Records excerpted from a collection:
[Start of section]

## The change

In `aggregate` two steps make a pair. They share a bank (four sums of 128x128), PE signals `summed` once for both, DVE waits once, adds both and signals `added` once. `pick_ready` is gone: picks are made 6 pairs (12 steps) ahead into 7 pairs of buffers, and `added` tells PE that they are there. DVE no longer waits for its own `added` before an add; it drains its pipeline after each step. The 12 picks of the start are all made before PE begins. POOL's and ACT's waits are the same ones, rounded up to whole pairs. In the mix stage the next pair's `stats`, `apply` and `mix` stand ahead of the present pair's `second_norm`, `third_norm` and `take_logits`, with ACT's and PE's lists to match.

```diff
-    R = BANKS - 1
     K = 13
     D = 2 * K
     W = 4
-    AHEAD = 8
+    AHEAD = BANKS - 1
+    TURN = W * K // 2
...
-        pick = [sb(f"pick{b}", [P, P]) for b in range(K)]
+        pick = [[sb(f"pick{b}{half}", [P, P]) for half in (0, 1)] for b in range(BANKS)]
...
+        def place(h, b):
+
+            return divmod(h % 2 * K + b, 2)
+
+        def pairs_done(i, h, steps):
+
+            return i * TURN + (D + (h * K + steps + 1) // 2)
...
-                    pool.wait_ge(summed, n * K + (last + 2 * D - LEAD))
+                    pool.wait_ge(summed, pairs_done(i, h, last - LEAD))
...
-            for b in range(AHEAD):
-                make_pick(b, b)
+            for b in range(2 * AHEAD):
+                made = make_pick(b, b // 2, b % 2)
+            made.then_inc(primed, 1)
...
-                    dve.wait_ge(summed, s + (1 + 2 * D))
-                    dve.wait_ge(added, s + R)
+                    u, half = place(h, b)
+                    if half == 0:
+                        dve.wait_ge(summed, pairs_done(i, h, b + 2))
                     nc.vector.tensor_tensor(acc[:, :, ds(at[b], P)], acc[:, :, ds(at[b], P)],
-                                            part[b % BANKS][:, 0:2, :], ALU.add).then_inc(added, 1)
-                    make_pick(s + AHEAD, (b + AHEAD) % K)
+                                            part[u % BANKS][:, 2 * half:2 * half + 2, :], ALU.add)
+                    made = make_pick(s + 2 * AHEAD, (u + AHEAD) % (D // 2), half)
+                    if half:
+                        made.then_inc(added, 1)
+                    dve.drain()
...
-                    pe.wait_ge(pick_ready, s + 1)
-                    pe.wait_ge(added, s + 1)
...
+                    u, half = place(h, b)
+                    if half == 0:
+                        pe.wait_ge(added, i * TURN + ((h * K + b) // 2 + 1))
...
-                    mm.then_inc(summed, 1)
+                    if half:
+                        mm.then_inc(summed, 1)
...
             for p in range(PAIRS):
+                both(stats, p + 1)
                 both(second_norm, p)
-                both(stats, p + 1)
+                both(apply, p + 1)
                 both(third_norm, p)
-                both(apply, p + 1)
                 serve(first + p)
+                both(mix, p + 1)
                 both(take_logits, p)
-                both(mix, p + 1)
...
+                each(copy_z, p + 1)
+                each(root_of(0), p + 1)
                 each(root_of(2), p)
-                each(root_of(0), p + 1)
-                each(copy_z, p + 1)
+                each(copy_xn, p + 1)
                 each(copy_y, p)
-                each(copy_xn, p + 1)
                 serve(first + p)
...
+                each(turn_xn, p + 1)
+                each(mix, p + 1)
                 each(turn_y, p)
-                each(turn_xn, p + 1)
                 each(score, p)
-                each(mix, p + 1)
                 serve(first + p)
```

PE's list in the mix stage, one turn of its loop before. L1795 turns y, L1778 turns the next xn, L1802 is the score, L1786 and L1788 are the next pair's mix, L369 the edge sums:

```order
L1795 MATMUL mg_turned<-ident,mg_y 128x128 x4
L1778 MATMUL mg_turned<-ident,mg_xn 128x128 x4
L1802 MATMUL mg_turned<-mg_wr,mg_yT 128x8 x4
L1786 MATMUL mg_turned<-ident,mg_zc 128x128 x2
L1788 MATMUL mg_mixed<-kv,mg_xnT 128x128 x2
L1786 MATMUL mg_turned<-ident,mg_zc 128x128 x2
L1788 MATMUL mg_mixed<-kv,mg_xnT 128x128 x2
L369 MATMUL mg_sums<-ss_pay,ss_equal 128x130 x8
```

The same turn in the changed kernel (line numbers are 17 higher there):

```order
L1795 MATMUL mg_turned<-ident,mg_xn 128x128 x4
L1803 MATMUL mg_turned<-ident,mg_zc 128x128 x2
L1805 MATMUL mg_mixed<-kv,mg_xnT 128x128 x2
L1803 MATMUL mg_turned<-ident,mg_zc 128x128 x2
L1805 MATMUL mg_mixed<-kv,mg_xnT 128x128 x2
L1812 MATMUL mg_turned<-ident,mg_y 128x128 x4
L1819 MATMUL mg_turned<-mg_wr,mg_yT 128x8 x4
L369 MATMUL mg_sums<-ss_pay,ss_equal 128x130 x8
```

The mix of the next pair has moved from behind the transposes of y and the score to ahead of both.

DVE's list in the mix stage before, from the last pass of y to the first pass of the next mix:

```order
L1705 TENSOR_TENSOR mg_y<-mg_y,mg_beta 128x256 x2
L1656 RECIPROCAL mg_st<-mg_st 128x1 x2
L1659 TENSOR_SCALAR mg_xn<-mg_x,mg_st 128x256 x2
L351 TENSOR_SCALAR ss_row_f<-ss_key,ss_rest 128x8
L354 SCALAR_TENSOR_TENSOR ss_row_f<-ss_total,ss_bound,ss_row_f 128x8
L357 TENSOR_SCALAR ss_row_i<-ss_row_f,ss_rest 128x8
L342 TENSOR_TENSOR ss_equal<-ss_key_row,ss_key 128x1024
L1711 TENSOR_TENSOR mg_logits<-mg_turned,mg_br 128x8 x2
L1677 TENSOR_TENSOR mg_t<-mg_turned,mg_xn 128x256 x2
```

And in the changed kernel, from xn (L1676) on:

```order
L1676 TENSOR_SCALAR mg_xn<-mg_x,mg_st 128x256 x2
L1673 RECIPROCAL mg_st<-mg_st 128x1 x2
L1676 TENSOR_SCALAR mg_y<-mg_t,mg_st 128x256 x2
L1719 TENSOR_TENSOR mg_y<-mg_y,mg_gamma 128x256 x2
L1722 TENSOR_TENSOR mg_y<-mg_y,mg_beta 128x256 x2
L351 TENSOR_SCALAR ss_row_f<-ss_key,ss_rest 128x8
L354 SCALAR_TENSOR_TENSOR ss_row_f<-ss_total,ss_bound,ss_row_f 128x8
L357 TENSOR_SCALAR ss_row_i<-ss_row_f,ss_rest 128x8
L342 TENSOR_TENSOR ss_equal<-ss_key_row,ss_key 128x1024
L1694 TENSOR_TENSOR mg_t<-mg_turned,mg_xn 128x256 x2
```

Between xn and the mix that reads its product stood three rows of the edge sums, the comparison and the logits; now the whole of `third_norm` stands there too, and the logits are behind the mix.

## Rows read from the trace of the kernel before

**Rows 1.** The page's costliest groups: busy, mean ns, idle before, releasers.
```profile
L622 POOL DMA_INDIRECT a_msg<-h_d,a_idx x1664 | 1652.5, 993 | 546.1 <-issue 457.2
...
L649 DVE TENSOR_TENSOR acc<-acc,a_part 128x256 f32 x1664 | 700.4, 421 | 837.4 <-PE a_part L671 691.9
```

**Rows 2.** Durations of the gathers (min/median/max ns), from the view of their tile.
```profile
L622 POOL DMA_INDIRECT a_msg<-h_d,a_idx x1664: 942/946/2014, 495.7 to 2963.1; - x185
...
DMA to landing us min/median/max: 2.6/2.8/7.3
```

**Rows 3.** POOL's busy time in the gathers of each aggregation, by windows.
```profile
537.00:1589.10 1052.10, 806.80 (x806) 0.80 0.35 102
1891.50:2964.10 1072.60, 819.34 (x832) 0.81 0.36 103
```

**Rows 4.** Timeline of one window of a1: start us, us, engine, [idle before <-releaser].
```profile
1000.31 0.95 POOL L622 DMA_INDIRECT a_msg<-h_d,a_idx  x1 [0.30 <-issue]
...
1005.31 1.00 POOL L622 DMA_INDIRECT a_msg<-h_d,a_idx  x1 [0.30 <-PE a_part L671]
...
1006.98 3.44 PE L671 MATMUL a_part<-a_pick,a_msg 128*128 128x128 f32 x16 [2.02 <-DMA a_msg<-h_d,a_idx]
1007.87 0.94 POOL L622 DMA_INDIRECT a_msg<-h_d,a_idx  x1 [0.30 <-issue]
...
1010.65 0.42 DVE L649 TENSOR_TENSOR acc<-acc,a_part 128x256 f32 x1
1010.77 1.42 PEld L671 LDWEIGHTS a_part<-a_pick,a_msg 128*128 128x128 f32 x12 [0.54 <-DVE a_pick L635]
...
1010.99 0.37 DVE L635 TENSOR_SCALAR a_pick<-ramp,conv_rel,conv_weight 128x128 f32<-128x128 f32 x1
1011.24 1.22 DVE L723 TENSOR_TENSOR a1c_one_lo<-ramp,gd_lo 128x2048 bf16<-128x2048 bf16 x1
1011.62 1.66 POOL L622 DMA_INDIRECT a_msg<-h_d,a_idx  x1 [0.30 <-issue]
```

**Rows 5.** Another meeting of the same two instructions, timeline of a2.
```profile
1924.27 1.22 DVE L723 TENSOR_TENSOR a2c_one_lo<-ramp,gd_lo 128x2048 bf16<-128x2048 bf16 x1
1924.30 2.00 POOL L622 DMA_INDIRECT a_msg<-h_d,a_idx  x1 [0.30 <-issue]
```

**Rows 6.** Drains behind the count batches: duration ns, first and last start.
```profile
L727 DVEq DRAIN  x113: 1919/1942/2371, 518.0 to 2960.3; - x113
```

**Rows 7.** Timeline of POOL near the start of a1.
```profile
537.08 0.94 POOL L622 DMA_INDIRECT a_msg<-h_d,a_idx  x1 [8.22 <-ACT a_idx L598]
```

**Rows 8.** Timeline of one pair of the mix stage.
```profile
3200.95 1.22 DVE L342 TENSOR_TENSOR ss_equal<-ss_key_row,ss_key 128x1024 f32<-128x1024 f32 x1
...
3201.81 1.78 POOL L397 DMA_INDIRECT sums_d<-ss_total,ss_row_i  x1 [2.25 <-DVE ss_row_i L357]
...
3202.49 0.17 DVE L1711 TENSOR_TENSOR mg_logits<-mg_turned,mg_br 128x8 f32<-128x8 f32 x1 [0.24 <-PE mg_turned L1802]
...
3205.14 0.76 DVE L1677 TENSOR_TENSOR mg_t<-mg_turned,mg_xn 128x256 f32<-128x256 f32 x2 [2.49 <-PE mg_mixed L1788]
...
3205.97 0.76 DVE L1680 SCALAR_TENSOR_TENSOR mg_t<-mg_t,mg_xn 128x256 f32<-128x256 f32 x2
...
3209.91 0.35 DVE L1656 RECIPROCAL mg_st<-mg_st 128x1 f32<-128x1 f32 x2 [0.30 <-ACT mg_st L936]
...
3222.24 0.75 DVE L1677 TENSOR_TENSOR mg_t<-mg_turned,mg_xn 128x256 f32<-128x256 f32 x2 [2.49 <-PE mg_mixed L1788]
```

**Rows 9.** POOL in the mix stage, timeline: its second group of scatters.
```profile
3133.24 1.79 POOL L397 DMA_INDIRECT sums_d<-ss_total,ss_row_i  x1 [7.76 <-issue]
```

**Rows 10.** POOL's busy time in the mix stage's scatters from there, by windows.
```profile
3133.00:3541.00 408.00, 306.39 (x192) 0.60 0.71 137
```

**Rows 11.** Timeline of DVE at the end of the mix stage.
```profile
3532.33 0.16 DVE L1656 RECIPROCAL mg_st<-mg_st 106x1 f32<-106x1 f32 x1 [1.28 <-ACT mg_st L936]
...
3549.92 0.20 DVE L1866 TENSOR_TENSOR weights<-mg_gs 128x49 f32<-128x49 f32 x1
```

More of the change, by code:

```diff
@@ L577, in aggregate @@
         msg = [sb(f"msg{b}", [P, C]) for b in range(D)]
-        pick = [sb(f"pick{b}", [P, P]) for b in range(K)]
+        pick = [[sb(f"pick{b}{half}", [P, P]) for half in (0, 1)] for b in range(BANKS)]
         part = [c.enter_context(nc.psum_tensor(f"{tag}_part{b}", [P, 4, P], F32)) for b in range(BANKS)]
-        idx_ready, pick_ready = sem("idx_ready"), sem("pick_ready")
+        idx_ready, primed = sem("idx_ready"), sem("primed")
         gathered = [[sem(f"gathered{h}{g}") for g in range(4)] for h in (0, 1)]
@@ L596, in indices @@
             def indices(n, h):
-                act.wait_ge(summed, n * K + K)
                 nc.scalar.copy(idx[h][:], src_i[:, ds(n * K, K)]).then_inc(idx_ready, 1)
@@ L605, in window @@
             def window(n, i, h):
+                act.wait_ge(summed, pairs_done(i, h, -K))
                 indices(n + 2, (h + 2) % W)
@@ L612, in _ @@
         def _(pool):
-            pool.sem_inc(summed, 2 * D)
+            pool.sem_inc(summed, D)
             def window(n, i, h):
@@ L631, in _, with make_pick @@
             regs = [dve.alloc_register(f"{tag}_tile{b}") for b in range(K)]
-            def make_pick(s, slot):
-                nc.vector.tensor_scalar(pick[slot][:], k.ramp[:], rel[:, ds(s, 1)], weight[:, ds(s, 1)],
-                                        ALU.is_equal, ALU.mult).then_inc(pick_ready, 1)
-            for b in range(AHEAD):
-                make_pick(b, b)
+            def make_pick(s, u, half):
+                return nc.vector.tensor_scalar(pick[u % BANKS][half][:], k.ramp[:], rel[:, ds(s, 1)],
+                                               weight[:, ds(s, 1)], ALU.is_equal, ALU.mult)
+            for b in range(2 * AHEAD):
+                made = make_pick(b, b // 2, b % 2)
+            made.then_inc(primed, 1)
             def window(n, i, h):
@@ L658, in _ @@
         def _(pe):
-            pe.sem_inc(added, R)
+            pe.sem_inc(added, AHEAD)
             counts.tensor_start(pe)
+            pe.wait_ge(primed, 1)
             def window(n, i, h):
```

[End of section]

Aim of the task: Only lines with the word "last" are wanted, so copy each one from the records.

Result of the exercise:
-                    pool.wait_ge(summed, n * K + (last + 2 * D - LEAD))
+                    pool.wait_ge(summed, pairs_done(i, h, last - LEAD))
DVE's list in the mix stage before, from the last pass of y to the first pass of the next mix:
**Rows 6.** Drains behind the count batches: duration ns, first and last start.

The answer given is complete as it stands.